Я приподнялся, посмотрел, не спугнул ли птицу каким неосторожным действием. Нет, слава Богу, утки сидят на месте. Теперь надо незаметно подползти, подкрасться на выстрел. Казалось, сама судьба мягко стелила мне дорожку: трава и кусты до озера высокие, можно на корточках передвигаться и быть незамеченным. Метров тридцать, сорок преодолел я не без труда, остановился перевести дух. Трава и кусты перед водой заметно поредели, так что легко просматривался противоположный берег. На той стороне озера, на взгорье в землю вкопан салон от старого автобуса. К озеру обращены два окна-глаза. Один глаз застеклён, другой заслонён то ли грязной фанерой, то ли оргалитом. В целом охотничье укрытие походило на голову адмирала Нельсона: один глаз перетянут тёмной повязкой. Я взвёл курки, начал медленно подниматься, приладив должным образом ружьё к плечу. Руки и ноги подло тряслись, отчего конец ствола с мушкой рисовал в воздухе такую восьмёрку, что описать невозможно. Наконец подвёл мушку под цель, замер и...”ба-бах” с правого. Дробь легла в “кучу” ниже уток, подняв гребнем волну. Ближняя утка опрокинулась на спину, блеснув тёмным брюшком на солнце. Остальные недовольно закачались на взбесившейся волне. Пока утки не упорхнули, поспешно целюсь вторично... Тут скрипнул перевязанный глаз Нельсона: оргалит отслонился. Из окна высунулась заспанная борода. “Мужик! Ты чего, офанарел что ли? По резиновым манкам лупишь...”

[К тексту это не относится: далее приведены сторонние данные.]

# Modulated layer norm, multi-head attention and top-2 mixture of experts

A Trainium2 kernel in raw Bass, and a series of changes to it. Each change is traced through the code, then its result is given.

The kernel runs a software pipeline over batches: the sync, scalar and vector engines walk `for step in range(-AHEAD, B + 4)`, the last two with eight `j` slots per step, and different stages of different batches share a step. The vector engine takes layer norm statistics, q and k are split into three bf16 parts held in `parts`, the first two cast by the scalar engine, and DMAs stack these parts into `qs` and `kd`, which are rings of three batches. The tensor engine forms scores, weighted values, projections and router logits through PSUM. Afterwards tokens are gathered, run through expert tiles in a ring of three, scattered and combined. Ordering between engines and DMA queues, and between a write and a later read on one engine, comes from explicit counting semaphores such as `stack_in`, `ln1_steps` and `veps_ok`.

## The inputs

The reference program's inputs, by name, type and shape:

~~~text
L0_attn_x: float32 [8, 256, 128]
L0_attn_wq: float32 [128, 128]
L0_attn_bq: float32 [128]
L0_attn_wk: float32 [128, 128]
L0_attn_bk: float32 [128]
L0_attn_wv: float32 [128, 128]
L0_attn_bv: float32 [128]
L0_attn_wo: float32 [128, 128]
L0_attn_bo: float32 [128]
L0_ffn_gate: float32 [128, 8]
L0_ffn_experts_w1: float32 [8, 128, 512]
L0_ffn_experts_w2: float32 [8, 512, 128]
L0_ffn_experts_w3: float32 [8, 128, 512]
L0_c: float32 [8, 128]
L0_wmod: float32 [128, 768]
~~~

Только теперь я понял, что утки эти резиновые. А маленькая уточка никогда не вырастет, ибо она не что иное, как выпиленный неаккуратным образом из фанеры профиль чирка.
Выстрелом напуганный бекас взмыл высоко-высоко в небо. Там, натянув в струнку крылья, камнем упал вниз, издавая при этом звуки, похожие на ржание молодого жеребчика: иго-го-го-го. Казалось, сама природа смеялась надо мной.